Update 8/6/2007: I set the timing and tuned the carbs last night. The engine runs smooth but I still have a persistent coolant leak. After some more investigation, I determined that it was actually leaking where the heater valve fitting screws into the cylinder head (not the aforementioned freeze plug). Due to the design of the fitting, it is impossible to get it right without removing one of the cylinder head nuts and studs. I pulled the nut but the stud didn't want to move. I stopped by the local hardware store the next day and picked up some brass fittings that will give me enough clearance to get everything tight and sealed up. I'll install these fittings and re-install the heater valve, which should take care of the coolant leak.

Update 8/16/2007: Still chasing a water leak but we did get to drive the car a fair amount. The voltage stabilizer took care of the temperature gauge issues. Rob went on his first drive since the mid nineties so he is happy. Our first test drive was less than 200 feet, as a broken battery cable came loose. A trip to the auto parts store and that is resolved. Our 2nd test drive went for several miles, which produced scary steering judder. Some investigation turned up some loose tie rod ends. We tightened the tie rod ends up and checked a few other items and then Rob took his daughter for a short drive. Later in the week I went on a 15 mile drive or so to help shake things down some more. The flashers have quit working so I need to look into that but otherwise the car seems to run well. I'll chase the water leak some more and see if I can get that resolved.






 


Update 8/21/2007: The water leaks are finally resolved. It was leaking from two different places, the aforementioned heater valve connection and also it was leaking around one of the cylinder studs. Some of the cylinder studs on a TR 4 cylinder engine goes into the water jacket so it is possible for the stud to weep water past the stud and right up to the top nut. The head gasket will prevent the coolant from getting under the cylinder head so it forces it all the way up to the cylinder head nut. The factory actually had some sealer they used (at the nut on the cylinder head) and I believe it was lead based wire that looked much like solder. I used a modern silicone based sealer and now everything is dry. I also managed to correct a minor wiring issue and now the turn signals are once again working.

Update 8/22/2007: The car went to the alignment shop today. It drives straight now. Rob has a set of wire wheels and plans to put those on Friday. We'll get the surrey top put on sometime over the weekend and other than the bonnet it should be ready.

Update 8/28/2007: Rob was up over the weekend and we got the surrey top on and the wire wheels installed. Wow, the car looks great before but now it is just plain stunning. The bad news is the wire wheels did introduce a pronounced vibration at highway speeds. At backroad speeds (45-50 MPH) it drives nice but over 55 it starts to get shakey.

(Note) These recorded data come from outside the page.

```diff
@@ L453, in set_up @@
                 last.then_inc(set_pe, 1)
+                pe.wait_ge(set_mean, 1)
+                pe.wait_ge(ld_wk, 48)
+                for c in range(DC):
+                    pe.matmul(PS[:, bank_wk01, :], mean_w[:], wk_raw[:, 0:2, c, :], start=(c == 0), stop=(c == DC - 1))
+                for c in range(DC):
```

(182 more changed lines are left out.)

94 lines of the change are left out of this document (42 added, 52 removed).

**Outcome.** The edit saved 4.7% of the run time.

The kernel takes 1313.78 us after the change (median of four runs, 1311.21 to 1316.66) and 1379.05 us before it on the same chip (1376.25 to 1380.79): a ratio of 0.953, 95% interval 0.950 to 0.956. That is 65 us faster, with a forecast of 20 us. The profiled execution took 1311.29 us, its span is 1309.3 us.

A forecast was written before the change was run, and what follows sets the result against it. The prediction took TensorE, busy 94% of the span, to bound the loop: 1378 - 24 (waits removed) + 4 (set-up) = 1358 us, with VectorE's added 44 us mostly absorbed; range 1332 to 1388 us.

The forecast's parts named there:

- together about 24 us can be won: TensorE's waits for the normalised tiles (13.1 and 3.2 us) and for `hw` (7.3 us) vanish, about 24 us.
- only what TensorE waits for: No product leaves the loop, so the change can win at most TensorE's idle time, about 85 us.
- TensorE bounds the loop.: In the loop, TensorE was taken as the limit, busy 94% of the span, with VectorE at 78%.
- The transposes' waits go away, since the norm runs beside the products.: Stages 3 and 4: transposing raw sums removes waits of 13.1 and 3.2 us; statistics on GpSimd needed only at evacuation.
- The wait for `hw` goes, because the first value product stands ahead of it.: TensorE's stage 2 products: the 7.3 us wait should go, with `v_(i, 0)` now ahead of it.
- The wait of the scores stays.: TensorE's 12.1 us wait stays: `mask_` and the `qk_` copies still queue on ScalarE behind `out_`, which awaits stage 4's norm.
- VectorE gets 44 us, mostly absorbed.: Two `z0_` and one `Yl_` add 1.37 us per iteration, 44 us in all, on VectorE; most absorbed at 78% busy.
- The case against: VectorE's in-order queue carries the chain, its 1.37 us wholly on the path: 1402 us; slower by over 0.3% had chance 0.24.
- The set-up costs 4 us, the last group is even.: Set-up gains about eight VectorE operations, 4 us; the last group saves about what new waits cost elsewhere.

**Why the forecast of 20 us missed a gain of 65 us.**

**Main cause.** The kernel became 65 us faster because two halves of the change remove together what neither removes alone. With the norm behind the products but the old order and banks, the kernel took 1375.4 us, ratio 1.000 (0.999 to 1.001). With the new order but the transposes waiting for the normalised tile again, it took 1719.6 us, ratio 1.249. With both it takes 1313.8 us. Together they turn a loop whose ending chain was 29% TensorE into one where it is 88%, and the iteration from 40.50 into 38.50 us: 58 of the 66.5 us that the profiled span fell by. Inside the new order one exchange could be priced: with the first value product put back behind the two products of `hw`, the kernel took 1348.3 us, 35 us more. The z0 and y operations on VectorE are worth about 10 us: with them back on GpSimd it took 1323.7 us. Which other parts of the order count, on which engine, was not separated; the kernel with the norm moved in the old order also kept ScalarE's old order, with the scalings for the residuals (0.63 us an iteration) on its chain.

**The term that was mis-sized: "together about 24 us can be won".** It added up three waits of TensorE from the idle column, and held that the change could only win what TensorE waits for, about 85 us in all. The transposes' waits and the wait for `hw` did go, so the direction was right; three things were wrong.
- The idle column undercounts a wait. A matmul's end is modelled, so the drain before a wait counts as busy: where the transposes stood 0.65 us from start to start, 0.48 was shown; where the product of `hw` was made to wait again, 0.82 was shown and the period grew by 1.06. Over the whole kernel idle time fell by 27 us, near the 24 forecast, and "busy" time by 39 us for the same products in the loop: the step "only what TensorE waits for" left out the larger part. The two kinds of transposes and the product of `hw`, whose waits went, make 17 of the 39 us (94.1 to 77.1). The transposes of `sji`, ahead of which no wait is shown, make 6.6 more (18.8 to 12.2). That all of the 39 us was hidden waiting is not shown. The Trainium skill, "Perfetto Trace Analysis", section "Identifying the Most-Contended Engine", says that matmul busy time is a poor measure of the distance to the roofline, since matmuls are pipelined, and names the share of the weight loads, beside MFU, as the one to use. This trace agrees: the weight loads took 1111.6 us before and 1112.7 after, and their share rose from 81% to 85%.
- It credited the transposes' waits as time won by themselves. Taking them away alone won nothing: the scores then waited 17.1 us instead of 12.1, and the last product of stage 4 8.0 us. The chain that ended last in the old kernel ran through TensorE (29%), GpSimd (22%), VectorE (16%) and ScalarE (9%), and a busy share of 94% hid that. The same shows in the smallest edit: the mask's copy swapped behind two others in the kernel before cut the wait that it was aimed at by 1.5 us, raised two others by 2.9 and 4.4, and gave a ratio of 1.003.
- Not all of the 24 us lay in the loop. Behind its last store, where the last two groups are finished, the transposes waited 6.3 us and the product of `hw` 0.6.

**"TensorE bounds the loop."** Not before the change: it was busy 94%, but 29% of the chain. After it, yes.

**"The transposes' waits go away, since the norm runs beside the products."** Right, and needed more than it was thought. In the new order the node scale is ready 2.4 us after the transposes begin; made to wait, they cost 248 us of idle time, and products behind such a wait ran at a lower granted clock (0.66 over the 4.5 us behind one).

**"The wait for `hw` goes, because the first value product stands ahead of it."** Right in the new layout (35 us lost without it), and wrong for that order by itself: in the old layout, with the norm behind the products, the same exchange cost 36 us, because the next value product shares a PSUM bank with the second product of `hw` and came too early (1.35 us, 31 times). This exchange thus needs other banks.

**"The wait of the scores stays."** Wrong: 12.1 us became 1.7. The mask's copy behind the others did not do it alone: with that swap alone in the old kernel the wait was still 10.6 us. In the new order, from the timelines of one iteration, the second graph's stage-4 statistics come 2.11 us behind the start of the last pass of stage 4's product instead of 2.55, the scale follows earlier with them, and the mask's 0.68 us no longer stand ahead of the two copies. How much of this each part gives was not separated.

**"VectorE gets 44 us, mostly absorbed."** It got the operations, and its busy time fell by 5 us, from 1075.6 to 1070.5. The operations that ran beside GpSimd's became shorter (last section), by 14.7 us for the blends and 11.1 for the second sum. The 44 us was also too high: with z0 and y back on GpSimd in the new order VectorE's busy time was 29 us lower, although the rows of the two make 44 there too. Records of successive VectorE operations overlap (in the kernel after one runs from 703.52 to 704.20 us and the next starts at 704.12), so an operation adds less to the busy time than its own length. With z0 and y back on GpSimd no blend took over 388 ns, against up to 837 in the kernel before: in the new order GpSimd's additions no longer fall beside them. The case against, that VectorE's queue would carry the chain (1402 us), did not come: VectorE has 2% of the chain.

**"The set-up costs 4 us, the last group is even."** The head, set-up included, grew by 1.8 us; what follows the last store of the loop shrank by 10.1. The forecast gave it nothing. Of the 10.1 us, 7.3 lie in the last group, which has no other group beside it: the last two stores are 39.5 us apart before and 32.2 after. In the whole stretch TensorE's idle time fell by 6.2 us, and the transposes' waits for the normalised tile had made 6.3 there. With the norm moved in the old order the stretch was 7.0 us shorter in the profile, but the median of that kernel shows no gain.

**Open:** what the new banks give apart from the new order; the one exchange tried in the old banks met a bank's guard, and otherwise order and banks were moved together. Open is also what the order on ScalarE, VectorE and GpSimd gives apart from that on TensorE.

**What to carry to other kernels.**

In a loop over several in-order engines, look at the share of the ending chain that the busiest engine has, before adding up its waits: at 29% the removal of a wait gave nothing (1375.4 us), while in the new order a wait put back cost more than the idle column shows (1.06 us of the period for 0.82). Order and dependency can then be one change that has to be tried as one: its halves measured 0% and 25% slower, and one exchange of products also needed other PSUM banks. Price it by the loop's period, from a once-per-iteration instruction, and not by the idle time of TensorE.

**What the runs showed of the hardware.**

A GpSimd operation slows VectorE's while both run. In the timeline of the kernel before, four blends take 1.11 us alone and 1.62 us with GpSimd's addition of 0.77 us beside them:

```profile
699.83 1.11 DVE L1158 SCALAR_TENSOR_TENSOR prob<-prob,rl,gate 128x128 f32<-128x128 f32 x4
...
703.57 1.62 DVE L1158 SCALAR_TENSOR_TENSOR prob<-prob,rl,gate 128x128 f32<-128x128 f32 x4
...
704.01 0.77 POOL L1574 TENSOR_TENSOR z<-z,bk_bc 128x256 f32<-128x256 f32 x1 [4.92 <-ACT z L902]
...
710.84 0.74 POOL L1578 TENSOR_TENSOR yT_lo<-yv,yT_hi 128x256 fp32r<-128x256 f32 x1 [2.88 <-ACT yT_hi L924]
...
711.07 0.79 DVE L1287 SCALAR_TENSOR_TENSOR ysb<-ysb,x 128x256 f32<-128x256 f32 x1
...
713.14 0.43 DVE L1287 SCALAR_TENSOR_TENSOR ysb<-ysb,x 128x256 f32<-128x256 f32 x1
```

Update 9/06/2006: I dug through a box of old headlights and finally found another Lucas headlamp that works so we now have a matched pair of original Lucas headlights (that actually work) in the car. I've driven the car quite a bit now and of course the oil leaks start to show up (it is a British car therefore it must leak oil). The differential has a minor leak and the valve cover is also leaking (despite being sealed with silicone sealer). I need to pull the valve cover off and see if it is straight. A bent valve cover can cause the leakage we are seeing.

Rob did get a chance to finally show his car at our annual car show, which was the debut for this car. Rob (and the car) has now returned home to Birmingham.